*Exercise description*.
Pick out each line in these entries that contains the string "range".

▬▬▬▬▬▬▬▬▬▬

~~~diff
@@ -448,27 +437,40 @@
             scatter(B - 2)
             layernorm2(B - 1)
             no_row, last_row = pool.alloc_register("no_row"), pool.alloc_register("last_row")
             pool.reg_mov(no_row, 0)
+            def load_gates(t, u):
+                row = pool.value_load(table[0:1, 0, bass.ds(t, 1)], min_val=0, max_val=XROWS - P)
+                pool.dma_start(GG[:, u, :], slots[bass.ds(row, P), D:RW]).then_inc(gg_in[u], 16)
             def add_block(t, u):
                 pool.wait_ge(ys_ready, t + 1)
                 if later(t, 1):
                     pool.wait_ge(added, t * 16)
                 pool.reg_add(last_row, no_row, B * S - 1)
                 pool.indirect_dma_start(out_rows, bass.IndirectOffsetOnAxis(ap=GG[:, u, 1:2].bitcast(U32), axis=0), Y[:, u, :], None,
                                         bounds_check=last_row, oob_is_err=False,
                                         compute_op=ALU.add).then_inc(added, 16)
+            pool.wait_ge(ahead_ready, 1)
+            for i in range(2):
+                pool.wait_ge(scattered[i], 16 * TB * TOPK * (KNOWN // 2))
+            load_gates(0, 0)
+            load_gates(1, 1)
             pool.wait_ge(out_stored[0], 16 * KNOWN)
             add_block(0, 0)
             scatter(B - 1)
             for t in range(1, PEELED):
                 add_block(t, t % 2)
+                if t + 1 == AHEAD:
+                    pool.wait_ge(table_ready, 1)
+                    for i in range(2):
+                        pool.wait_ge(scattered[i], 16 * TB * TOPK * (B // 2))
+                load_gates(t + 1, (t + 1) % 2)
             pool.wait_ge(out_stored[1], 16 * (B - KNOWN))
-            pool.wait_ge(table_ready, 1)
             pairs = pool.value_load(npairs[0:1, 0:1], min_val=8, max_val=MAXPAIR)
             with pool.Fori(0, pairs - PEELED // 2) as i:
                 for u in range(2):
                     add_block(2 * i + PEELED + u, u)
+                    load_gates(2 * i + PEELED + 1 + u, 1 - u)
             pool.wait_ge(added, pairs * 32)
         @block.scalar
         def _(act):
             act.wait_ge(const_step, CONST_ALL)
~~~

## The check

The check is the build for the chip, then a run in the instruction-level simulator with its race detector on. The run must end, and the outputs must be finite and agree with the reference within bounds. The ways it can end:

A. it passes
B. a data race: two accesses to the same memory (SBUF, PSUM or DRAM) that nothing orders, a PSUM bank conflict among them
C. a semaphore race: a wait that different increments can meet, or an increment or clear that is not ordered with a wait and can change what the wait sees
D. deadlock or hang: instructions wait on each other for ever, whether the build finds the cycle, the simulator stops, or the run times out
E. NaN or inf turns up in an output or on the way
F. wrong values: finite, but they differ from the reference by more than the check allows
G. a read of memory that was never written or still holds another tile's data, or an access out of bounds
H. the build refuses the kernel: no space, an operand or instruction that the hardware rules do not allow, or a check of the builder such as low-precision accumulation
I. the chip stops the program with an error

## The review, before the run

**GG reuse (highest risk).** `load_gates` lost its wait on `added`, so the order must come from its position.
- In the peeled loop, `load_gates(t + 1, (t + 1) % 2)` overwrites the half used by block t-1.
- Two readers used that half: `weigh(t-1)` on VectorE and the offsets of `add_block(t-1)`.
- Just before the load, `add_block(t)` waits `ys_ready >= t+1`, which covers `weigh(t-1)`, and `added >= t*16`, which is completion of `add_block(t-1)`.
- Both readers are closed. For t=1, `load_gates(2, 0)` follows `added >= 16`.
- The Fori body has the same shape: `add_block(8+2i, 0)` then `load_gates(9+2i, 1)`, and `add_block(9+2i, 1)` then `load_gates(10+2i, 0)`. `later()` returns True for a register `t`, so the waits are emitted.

▬▬▬▬▬▬▬▬▬▬

*Output for this task*.
+            for i in range(2):
             for t in range(1, PEELED):
+                    for i in range(2):
                 for u in range(2):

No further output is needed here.